The multiverse seems to be an excuse
I’m reading Soylent News and come across the following.
If modern physics is to be believed, we shouldn’t be here. The meager dose of energy infusing empty space, which at higher levels would rip the cosmos apart, is a trillion trillion trillion trillion trillion trillion trillion trillion trillion trillion times tinier than theory predicts. And the minuscule mass of the Higgs boson, whose relative smallness allows big structures such as galaxies and humans to form, falls roughly 100 quadrillion times short of expectations. Dialing up either of these constants even a little would render the universe unlivable.

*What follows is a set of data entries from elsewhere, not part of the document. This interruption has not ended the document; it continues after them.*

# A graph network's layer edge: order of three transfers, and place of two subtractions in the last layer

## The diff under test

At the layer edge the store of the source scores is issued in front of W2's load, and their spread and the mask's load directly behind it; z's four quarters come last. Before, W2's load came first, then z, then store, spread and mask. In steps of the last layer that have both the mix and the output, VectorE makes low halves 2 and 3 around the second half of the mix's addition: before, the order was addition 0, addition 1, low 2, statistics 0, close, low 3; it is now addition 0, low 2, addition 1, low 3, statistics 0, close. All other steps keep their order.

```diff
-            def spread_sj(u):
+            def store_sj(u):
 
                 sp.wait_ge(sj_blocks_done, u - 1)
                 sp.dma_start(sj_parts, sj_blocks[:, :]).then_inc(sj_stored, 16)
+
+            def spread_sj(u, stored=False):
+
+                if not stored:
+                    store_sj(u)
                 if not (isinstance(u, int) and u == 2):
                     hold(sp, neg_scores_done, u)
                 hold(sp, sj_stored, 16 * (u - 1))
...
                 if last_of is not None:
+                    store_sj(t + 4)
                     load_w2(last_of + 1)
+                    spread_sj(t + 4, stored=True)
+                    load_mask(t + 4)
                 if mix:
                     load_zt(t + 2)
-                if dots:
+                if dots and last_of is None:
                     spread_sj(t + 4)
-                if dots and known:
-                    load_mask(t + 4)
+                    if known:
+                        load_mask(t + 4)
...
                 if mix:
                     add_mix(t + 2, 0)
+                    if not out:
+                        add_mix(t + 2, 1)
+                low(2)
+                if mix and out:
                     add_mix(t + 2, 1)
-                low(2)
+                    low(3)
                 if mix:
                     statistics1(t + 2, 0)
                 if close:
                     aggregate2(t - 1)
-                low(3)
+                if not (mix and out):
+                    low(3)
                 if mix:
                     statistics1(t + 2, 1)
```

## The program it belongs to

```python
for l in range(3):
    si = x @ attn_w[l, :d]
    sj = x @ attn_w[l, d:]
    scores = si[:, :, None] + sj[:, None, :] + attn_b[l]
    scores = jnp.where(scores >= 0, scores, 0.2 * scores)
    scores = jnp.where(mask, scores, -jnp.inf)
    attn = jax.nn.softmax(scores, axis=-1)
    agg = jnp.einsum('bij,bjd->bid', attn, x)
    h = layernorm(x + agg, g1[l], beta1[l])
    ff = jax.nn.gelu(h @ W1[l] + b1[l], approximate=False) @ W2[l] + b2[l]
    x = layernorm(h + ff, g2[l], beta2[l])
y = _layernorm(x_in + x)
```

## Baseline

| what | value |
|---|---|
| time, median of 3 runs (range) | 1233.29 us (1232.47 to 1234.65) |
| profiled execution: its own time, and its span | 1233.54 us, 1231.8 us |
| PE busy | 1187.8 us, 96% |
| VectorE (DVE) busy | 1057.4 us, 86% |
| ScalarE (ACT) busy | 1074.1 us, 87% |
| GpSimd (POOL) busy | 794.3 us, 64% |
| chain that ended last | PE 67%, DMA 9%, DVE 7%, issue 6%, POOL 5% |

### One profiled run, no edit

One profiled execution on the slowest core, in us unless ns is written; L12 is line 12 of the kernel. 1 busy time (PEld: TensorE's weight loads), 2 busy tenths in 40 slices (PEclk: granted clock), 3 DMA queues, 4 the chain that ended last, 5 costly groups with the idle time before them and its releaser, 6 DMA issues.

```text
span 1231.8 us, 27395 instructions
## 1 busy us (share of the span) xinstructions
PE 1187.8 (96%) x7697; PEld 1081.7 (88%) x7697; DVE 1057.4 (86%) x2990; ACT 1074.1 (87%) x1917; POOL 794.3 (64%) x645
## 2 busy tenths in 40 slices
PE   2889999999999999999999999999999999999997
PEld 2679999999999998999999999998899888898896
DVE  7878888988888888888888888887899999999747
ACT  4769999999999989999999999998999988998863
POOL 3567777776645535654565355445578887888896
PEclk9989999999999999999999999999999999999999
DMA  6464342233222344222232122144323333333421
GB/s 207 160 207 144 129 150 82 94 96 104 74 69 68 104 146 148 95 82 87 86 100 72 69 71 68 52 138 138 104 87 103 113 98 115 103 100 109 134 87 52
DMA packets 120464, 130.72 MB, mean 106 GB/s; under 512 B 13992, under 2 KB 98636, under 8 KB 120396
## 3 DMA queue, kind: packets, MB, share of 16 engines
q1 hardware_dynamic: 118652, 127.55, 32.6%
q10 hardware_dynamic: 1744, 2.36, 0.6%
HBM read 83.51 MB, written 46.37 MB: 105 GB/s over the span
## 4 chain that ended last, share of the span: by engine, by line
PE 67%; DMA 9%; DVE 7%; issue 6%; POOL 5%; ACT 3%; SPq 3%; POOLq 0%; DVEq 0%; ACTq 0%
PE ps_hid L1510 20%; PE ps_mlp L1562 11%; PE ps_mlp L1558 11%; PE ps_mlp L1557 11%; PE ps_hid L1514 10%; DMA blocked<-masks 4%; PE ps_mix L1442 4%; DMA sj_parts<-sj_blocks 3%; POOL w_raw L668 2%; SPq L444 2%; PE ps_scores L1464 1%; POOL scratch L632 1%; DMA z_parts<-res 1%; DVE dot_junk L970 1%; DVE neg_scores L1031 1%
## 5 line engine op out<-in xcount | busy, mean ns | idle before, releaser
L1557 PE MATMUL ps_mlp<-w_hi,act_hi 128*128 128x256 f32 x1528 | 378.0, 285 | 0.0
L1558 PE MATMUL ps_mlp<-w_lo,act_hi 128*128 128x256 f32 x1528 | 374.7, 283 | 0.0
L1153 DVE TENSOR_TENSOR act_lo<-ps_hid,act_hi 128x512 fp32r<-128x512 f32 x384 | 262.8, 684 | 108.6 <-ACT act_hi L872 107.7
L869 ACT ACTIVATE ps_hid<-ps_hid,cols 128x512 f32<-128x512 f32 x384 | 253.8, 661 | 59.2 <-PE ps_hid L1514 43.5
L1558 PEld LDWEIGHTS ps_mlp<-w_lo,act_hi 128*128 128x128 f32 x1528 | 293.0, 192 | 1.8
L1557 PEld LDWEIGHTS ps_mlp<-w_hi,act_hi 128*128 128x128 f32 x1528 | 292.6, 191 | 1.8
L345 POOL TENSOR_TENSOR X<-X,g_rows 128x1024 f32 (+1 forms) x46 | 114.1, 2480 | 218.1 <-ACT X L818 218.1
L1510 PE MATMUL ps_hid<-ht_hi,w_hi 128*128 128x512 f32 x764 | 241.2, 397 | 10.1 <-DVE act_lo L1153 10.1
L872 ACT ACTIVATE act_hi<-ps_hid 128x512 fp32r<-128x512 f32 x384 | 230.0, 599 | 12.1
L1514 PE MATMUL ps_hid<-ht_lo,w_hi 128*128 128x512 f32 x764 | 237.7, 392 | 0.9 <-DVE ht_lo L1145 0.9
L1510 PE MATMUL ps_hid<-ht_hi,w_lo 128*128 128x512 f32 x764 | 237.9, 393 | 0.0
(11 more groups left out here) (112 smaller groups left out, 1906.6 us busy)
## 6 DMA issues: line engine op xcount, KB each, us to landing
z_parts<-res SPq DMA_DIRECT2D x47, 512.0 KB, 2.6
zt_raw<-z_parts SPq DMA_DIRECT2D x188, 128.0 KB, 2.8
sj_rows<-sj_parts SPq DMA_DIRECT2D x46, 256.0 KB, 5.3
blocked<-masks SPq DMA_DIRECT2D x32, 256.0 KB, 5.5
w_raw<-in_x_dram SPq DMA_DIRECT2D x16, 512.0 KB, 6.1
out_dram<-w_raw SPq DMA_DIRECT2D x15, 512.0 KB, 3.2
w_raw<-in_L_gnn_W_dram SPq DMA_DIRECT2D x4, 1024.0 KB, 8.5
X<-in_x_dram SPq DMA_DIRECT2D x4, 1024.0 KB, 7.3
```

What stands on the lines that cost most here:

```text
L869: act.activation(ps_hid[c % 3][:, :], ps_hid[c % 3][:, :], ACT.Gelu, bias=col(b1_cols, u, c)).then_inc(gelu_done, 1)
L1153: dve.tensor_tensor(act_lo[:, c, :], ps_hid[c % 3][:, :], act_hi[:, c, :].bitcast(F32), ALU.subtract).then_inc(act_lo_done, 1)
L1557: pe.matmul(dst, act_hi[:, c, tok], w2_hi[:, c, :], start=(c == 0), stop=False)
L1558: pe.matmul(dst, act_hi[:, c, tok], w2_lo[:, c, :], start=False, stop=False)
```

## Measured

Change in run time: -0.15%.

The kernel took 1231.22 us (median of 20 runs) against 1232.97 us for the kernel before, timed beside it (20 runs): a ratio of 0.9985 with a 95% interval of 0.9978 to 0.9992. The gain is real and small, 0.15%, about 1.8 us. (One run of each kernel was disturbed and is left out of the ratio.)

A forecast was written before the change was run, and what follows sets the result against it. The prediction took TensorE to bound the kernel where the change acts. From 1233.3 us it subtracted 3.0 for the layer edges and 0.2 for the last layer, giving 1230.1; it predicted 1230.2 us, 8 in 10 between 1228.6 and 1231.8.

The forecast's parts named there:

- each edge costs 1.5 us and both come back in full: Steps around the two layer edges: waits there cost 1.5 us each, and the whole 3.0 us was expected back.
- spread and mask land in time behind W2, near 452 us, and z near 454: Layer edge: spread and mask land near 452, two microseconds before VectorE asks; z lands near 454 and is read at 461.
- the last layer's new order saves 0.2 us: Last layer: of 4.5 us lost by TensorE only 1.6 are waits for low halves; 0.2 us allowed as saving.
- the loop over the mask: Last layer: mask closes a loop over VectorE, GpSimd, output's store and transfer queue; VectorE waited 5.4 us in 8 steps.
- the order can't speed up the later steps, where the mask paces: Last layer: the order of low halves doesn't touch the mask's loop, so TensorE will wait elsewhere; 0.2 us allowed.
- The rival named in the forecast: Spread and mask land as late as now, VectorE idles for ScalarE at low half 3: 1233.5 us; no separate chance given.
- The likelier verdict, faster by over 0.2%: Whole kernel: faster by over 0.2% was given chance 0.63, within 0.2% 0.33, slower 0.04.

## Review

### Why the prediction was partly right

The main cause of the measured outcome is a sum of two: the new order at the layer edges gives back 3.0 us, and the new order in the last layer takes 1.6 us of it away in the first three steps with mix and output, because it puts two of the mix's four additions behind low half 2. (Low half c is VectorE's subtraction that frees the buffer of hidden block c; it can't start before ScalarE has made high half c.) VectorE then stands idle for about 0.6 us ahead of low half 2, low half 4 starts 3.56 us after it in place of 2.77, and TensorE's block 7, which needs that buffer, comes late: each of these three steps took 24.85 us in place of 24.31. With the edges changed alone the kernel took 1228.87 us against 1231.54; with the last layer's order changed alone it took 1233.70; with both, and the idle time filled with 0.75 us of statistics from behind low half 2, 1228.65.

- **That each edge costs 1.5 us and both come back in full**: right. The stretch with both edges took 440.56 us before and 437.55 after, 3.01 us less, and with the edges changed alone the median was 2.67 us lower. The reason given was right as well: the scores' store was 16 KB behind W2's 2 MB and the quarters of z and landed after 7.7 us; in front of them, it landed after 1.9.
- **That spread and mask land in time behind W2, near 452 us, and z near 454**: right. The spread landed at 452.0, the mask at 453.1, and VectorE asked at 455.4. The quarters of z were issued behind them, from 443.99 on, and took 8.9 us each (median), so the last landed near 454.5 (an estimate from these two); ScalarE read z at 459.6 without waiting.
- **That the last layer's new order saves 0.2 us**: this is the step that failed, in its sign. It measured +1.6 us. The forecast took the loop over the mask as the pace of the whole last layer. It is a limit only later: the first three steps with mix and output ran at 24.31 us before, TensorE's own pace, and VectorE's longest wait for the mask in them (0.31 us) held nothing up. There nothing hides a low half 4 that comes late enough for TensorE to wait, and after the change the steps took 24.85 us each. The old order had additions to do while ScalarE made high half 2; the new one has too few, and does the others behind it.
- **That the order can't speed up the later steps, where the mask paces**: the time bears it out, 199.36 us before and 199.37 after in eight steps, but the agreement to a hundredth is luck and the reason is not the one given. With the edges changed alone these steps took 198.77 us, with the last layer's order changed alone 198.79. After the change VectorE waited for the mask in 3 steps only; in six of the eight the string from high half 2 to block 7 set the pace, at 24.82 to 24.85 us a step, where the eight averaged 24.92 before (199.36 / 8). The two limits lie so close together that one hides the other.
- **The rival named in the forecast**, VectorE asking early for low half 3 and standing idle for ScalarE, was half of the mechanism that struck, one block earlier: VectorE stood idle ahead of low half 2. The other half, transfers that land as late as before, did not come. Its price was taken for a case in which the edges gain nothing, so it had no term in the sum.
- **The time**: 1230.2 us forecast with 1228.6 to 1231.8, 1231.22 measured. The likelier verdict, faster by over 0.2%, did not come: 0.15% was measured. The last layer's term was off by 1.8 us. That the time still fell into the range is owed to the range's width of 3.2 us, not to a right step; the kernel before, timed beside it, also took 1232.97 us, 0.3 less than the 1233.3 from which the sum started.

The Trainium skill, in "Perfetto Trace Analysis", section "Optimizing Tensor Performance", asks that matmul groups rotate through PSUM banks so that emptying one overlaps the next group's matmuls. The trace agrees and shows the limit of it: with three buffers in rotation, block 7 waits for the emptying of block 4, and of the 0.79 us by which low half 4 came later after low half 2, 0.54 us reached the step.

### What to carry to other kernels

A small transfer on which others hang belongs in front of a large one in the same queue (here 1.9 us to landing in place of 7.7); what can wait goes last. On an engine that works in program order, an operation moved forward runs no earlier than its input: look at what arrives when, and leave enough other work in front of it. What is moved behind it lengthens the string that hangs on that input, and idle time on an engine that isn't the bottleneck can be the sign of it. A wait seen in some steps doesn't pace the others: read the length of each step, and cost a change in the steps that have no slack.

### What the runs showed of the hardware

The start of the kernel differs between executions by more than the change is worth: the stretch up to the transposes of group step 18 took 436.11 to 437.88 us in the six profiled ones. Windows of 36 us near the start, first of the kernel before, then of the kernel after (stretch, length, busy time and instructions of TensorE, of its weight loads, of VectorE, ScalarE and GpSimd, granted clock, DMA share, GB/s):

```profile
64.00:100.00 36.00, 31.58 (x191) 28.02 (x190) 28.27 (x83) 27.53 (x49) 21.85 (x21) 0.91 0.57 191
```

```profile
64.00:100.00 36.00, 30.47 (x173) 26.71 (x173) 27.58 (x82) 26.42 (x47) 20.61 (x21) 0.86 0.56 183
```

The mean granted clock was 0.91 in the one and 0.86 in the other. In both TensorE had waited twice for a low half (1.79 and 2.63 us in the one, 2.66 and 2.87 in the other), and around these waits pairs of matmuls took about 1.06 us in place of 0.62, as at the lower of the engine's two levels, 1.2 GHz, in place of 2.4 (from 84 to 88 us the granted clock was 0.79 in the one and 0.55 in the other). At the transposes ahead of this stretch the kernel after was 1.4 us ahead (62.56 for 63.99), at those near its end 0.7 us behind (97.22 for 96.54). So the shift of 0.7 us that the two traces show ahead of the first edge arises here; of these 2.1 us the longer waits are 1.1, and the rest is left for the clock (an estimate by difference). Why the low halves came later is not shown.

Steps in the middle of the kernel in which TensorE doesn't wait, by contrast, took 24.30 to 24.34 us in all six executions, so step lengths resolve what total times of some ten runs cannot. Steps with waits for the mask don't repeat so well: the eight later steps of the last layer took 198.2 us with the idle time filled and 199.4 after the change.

To account for our incredible luck, leading cosmologists like Alan Guth and Stephen Hawking envision our universe as one of countless bubbles in an eternally frothing sea. This infinite “multiverse” would contain universes with constants tuned to any and all possible values, including some outliers, like ours, that have just the right properties to support life. In this scenario, our good luck is inevitable
Is that why they’ve postulated mutliple universes?
I realize Soylent News is not a physics textbook and that the poster could have got it wrong, but I can’t go look it up in source material. I wouldn’t understand a word of it.
But if that really is the thinking behind assuming multiverses, wouldn’t a much simpler explanation be that the current theories are missing vast aspects of the universe? Maybe we just don’t know everything yet. Human ignorance seems a much likelier explanation than multiverses. Or not?
I would think so. The simpler explanation would be more in accord with Occam’s Razor. I also would not understand a word (or an equation) of the source material. I should review my old math texts from algebra to calculus.
For some reason this discussion reminds me of an interesting definition of life I once read somewhere (don’t remember where): “Life is a local violation of the Law of Entropy.” That is, life is an organized system in a universe where the law is disorganization. Interesting and a bit scary to think that our lives may actually be in violation of a law of physics.
Branjor on November 16th, 2014 at 16:47
It seems the above, violation of the law of entropy, has been used as an argument against evolution, which I didn’t know. As you probably know, that argument has been debunked. I found the following link: http://physics.gmu.edu/~roerter/EvolutionEntropy.htm
Branjor on November 17th, 2014 at 06:43
(I am just not paying attention, am I?)
I’d never heard of the argument against evolution stuff. What will they think of next? Local “violations” of the law refute it about as much as the fact that water evaporates upward refutes the law of gravity. What a bunch of idiots. Anyway, off to read the link now.